Во рту у него пересохло. Он отвел взгляд от зловещего предзнаменования, исходившего от этого спящего мужчины и запустил зубы в последний кусок своей булочки с изюмом. Это продолжалось целую вечность, пока кусок оказался в желудке, он со скоростью улитки обдирал пищевод, иногда казалось, что он вообще остановился, и давил, и делал больно, словно прокалывающая грудь иголка, так что Джонатан подумал, что он, наверное, подавится этим отвратительным куском. Но затем эта штуковина снова сдвинулась дальше, немножко и еще чуть-чуть, и наконец достигла цели и судорожная боль отпустила. Джонатан глубоко вздохнул. Теперь он решил уйти. Ему не хотелось здесь больше оставаться, хотя обеденный перерыв заканчивался только через полчаса. С него хватит. Ему было противно здесь. Тыльной стороной ладони он смахнул со своих форменных брюк те несколько хлебных крошек, которые попали на них во время еды, невзирая на всю его осторожность, расправил складки брюк, поднялся и направился из парка, не бросив в сторону бродяги ни единого взгляда.

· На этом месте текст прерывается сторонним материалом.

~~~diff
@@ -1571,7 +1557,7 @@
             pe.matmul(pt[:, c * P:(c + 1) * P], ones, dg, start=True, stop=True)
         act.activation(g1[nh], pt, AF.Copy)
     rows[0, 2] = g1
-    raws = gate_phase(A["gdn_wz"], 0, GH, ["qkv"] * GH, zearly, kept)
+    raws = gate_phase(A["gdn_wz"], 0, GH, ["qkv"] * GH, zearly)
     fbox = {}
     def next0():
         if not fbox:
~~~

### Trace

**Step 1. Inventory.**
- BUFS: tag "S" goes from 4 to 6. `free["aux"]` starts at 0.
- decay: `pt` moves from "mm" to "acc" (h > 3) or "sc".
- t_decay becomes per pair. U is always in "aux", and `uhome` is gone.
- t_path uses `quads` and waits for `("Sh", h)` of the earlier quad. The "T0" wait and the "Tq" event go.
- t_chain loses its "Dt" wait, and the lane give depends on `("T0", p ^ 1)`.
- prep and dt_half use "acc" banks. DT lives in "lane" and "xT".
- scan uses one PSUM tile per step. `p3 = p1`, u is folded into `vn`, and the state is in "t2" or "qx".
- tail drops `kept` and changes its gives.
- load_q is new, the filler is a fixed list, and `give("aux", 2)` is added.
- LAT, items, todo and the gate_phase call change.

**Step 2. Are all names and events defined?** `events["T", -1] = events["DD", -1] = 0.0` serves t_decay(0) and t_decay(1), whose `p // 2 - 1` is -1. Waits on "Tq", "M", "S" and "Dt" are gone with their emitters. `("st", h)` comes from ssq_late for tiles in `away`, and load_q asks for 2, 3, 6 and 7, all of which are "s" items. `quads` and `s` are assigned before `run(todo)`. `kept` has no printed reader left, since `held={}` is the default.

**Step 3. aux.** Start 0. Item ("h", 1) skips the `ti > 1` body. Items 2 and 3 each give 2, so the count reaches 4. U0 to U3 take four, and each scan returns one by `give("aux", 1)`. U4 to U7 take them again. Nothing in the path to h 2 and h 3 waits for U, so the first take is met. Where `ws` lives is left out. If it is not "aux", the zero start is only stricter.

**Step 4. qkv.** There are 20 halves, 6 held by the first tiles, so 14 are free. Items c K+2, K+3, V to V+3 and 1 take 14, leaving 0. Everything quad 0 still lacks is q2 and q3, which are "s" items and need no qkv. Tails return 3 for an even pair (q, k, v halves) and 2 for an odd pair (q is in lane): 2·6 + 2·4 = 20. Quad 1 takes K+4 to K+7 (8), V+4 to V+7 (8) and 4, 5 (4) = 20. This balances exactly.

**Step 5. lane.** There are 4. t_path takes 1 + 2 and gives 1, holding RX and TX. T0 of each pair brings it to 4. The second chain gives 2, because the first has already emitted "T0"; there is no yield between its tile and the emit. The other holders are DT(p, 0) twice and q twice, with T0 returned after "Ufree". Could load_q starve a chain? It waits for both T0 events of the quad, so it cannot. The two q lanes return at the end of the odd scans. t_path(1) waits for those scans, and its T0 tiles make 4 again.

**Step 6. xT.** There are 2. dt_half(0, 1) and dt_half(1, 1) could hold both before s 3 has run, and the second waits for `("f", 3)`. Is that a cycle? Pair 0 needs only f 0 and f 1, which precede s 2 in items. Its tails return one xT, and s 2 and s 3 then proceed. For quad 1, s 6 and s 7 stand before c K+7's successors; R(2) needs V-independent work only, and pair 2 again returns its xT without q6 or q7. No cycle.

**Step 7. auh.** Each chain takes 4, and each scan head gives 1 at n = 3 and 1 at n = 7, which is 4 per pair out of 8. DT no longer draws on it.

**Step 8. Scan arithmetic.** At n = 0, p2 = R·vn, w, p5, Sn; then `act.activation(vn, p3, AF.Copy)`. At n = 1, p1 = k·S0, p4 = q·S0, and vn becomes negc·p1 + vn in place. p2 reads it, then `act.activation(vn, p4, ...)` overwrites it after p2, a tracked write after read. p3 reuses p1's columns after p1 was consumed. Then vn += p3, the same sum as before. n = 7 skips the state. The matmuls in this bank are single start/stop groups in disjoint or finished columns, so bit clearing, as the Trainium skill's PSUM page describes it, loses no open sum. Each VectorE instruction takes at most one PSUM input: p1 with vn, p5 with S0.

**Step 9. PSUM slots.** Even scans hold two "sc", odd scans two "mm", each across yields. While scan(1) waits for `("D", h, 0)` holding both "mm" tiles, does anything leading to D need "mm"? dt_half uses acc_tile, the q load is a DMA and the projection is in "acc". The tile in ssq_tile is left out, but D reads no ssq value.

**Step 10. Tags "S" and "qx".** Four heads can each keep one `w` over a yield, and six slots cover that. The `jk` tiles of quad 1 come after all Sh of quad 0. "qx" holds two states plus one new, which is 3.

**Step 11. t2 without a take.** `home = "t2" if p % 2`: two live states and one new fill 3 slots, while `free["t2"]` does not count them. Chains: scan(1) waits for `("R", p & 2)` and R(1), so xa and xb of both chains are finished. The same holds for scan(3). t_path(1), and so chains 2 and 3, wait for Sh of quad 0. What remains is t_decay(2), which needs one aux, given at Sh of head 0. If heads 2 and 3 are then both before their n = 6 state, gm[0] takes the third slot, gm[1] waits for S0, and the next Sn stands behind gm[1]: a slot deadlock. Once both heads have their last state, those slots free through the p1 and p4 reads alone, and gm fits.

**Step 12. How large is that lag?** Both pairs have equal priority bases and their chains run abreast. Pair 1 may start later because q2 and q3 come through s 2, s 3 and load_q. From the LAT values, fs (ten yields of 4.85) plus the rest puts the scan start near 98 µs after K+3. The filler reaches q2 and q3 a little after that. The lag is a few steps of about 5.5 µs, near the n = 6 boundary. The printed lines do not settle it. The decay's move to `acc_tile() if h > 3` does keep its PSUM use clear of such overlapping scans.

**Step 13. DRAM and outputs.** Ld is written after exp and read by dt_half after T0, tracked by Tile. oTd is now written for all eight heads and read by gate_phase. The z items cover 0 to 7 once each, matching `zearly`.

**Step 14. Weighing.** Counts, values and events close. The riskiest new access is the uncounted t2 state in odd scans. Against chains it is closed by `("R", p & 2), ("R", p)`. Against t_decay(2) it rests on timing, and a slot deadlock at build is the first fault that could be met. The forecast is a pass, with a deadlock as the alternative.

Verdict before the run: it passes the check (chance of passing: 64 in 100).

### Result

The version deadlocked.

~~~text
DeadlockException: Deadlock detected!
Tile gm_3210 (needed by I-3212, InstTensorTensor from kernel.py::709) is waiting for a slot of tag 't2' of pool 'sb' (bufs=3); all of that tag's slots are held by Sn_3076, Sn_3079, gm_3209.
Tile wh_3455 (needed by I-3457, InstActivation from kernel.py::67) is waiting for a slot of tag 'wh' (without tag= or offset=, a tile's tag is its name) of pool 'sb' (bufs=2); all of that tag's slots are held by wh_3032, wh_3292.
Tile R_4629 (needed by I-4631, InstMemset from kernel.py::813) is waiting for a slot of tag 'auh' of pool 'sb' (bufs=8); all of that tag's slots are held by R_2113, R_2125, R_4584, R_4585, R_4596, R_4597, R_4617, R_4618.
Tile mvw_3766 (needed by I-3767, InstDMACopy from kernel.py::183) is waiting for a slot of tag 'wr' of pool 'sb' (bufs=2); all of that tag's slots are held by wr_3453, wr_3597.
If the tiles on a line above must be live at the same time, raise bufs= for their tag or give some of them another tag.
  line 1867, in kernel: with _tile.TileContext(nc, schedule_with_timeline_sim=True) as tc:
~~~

Он был уже на Рю де Севр, когда вдруг вспомнил, что он оставил на скамейке пустой пакет из-под молока, а это было ему неприятно, потому что он ненавидел, когда другие люди оставляют на скамейке мусор или просто бросают его на улицу вместо того, чтобы бросить туда, куда положено, конкретно — в расставленные повсюду урны. Лично он никогда еще не бросал мусор просто так или не оставлял его на скамейках, никогда, будь то из небрежности или забывчивости, что-либо в таком роде с ним просто не случалось... поэтому он и не хотел, чтобы это случилось с ним сегодня, тем более сегодня, в этот критический день, когда уже произошло столько кощунственного. Он и без того уже начал катиться по наклонной плоскости, и без того вел себя как дурак, как не отвечающий за свои поступки субъект, почти как асоциальный тип — прозевать лимузин мосье Редельса! Обедать в парке булочками с изюмом! И если сейчас он не сосредоточится, тем более — в мелочах, если не начнет самым энергичным образом противодействовать таким казалось бы второстепенным небрежностям, как этот оставленный пакет из-под молока, то тогда он полностью потеряет равновесие и его кончину в нищете уже ничем нельзя будет предупредить.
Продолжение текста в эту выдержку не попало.